## Extracted information
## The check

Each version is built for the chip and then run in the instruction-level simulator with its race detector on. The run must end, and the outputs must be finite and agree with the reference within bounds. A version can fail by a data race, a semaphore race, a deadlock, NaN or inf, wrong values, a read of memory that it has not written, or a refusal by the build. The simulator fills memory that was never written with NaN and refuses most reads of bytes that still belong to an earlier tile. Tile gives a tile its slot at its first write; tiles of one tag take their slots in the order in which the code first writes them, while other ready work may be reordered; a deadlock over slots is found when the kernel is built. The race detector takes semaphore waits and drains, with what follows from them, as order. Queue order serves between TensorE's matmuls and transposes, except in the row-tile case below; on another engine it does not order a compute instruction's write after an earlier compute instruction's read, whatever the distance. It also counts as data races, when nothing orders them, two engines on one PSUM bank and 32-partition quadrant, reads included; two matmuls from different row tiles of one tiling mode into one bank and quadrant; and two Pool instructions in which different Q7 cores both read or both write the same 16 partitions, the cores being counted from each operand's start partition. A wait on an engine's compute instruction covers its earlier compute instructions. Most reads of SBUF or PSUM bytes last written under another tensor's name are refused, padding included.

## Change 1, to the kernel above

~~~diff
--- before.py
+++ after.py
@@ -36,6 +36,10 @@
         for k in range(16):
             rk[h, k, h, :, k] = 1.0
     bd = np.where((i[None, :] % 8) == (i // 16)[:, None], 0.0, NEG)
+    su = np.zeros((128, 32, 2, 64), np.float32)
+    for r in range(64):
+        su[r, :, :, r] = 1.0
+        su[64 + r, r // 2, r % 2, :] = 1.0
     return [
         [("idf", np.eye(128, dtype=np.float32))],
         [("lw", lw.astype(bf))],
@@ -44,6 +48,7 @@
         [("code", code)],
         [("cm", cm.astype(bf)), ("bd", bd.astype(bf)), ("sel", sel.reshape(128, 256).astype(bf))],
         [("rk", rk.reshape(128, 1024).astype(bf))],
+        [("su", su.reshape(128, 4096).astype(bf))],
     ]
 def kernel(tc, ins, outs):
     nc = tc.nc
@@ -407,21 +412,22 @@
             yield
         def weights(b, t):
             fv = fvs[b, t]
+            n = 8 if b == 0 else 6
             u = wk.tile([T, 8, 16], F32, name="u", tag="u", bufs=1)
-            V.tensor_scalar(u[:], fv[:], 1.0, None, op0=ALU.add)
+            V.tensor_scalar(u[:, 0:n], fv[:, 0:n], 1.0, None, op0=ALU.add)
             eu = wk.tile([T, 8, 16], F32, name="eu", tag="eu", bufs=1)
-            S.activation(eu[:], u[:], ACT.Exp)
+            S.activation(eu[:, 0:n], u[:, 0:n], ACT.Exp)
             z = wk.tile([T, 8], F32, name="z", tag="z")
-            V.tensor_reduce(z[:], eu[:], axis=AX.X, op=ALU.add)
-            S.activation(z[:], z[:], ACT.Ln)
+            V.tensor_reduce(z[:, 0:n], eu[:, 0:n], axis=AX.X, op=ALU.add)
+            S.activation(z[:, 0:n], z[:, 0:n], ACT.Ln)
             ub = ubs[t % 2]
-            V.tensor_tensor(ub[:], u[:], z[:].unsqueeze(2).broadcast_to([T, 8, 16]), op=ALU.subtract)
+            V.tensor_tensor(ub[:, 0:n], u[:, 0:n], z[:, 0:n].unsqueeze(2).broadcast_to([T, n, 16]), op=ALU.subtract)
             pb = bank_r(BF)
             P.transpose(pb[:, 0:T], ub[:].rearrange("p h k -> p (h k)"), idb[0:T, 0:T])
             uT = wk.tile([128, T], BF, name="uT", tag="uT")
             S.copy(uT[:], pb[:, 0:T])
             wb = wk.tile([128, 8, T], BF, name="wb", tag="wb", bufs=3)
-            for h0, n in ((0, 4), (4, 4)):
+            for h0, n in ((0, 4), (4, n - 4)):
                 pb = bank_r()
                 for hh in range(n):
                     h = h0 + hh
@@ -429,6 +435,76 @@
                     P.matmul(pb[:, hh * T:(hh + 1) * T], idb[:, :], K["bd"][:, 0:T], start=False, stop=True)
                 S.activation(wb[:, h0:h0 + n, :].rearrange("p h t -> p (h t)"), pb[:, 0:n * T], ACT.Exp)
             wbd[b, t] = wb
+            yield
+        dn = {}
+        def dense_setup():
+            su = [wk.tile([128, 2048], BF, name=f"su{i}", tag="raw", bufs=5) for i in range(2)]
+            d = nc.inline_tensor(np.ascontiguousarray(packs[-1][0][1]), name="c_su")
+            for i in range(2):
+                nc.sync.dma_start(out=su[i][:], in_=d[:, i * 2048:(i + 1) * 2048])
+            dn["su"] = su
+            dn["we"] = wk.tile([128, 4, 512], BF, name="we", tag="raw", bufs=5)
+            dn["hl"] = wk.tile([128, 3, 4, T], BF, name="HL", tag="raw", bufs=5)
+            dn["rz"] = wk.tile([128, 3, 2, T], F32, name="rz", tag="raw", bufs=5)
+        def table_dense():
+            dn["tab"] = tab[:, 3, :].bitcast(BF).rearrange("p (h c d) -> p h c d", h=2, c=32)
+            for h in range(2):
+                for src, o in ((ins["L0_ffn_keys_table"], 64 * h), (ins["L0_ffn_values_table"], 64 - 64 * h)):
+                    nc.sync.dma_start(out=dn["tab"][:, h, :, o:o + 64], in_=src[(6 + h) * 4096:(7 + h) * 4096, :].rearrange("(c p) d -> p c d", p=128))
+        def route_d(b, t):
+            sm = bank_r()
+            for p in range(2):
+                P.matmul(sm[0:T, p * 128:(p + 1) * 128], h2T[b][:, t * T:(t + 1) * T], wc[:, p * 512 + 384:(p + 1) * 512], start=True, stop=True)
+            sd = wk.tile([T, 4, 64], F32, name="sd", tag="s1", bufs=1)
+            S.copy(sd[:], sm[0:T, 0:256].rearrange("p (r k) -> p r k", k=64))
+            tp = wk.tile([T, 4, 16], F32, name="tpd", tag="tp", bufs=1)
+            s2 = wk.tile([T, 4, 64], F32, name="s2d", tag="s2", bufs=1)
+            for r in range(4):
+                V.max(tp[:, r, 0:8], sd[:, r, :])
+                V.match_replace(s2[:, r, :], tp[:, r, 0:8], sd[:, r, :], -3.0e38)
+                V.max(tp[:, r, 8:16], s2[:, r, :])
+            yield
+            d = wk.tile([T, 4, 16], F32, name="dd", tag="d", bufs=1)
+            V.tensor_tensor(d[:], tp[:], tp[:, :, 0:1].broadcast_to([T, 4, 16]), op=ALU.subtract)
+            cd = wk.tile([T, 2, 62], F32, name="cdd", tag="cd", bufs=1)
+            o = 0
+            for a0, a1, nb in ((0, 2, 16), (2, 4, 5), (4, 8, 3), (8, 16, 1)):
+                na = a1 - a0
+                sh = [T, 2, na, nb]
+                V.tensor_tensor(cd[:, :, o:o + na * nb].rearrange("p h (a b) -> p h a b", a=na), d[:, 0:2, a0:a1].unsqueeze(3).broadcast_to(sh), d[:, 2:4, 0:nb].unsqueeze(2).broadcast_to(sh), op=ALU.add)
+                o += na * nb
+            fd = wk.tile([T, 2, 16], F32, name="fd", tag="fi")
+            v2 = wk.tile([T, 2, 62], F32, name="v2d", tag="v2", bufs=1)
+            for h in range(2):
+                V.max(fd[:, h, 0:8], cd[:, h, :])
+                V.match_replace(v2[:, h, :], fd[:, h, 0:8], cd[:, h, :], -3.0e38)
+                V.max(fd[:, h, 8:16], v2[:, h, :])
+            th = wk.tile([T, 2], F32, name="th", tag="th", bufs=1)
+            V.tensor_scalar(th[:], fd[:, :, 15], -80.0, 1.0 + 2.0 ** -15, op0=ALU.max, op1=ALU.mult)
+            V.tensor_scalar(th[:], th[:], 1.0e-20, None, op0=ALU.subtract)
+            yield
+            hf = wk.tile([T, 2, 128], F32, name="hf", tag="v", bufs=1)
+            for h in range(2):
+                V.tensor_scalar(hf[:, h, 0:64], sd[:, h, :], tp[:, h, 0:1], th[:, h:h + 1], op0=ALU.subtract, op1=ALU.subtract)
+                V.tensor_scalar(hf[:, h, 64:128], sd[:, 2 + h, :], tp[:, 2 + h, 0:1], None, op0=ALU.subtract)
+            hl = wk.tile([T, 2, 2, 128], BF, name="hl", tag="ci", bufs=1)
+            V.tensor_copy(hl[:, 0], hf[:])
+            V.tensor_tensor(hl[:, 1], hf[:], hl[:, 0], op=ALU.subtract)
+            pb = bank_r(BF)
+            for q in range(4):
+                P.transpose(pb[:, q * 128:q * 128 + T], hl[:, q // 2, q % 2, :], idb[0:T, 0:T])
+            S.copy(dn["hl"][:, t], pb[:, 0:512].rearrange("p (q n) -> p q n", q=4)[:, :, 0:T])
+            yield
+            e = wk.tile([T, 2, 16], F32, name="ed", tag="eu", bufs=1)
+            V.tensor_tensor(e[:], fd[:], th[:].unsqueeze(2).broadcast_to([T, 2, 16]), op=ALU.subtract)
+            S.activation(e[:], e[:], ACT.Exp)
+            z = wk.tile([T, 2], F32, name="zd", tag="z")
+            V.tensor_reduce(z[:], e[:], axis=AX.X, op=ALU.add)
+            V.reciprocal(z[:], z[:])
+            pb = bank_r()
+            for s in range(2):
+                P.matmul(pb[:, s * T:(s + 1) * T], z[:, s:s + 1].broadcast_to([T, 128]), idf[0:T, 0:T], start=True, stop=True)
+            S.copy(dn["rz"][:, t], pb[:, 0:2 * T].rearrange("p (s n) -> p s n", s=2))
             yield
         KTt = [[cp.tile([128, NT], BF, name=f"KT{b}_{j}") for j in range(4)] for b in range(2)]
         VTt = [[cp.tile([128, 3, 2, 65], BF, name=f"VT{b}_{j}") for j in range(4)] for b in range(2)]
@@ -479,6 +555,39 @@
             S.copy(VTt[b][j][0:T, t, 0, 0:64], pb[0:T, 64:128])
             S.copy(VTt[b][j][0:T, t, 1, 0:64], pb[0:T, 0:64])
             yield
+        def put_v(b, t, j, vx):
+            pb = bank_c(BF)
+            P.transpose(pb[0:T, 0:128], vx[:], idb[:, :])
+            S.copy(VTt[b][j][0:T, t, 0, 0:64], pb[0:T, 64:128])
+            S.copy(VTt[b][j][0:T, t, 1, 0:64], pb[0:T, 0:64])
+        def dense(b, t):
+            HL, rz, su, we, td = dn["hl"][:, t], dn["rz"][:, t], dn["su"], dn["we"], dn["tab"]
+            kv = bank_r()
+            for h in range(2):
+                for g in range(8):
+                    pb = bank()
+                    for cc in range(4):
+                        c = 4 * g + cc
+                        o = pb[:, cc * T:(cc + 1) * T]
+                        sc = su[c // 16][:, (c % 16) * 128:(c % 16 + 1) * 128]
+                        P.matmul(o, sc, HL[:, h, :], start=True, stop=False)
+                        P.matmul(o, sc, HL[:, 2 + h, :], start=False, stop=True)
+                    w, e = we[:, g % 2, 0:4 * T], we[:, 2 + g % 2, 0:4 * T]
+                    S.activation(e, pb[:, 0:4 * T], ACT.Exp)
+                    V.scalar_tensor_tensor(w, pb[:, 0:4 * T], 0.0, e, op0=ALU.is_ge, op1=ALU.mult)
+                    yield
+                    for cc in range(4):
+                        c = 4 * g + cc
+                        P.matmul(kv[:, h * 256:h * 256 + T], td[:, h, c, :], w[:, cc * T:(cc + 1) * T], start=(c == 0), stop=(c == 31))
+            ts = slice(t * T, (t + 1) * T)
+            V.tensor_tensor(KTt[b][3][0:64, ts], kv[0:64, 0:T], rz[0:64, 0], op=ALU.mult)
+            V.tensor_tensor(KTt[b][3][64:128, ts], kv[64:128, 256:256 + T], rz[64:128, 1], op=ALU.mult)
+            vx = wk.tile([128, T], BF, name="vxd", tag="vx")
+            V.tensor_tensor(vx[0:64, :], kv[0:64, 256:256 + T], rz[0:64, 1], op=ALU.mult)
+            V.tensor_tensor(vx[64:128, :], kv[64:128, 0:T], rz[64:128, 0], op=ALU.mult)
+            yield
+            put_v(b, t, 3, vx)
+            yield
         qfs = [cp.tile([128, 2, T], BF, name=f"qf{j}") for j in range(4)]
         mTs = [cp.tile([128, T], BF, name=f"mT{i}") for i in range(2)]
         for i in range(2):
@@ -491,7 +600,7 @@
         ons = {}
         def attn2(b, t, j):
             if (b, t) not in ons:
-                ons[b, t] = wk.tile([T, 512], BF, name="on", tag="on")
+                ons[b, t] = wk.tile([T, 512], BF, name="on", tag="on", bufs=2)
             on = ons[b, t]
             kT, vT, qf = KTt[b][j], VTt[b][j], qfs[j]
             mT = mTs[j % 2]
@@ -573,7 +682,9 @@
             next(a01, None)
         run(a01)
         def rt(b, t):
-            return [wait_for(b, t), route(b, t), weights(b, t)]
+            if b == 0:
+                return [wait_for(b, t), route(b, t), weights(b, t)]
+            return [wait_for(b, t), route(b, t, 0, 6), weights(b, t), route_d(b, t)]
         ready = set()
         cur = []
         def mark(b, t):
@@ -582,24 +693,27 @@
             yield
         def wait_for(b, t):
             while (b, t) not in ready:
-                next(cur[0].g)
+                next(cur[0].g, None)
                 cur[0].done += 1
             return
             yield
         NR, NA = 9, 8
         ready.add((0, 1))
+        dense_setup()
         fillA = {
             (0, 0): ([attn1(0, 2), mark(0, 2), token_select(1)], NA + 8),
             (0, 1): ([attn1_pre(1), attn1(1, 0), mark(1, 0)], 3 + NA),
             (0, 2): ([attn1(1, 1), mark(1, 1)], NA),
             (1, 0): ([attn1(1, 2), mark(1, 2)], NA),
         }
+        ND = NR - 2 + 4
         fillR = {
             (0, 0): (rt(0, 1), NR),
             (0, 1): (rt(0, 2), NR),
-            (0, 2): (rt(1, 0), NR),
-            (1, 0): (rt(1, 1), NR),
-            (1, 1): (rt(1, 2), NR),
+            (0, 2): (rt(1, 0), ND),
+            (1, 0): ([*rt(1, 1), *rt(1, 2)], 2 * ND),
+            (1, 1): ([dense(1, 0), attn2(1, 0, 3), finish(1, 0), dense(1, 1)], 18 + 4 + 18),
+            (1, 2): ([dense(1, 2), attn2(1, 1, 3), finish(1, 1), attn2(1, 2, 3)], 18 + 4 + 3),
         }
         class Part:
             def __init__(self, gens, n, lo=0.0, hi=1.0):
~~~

## Task to complete
Only one stretch of the records above is wanted: the lines between the one holding "S.activation(e[:], e[:], ACT.Exp)" and the one holding "pb[:, cc * T:(cc + 1) * T]", inclusive, reproduced exactly.

## Solution
+            S.activation(e[:], e[:], ACT.Exp)
+            z = wk.tile([T, 2], F32, name="zd", tag="z")
+            V.tensor_reduce(z[:], e[:], axis=AX.X, op=ALU.add)
+            V.reciprocal(z[:], z[:])
+            pb = bank_r()
+            for s in range(2):
+                P.matmul(pb[:, s * T:(s + 1) * T], z[:, s:s + 1].broadcast_to([T, 128]), idf[0:T, 0:T], start=True, stop=True)
+            S.copy(dn["rz"][:, t], pb[:, 0:2 * T].rearrange("p (s n) -> p s n", s=2))
             yield
         KTt = [[cp.tile([128, NT], BF, name=f"KT{b}_{j}") for j in range(4)] for b in range(2)]
         VTt = [[cp.tile([128, 3, 2, 65], BF, name=f"VT{b}_{j}") for j in range(4)] for b in range(2)]
@@ -479,6 +555,39 @@
             S.copy(VTt[b][j][0:T, t, 0, 0:64], pb[0:T, 64:128])
             S.copy(VTt[b][j][0:T, t, 1, 0:64], pb[0:T, 0:64])
             yield
+        def put_v(b, t, j, vx):
+            pb = bank_c(BF)
+            P.transpose(pb[0:T, 0:128], vx[:], idb[:, :])
+            S.copy(VTt[b][j][0:T, t, 0, 0:64], pb[0:T, 64:128])
+            S.copy(VTt[b][j][0:T, t, 1, 0:64], pb[0:T, 0:64])
+        def dense(b, t):
+            HL, rz, su, we, td = dn["hl"][:, t], dn["rz"][:, t], dn["su"], dn["we"], dn["tab"]
+            kv = bank_r()
+            for h in range(2):
+                for g in range(8):
+                    pb = bank()
+                    for cc in range(4):
+                        c = 4 * g + cc
+                        o = pb[:, cc * T:(cc + 1) * T]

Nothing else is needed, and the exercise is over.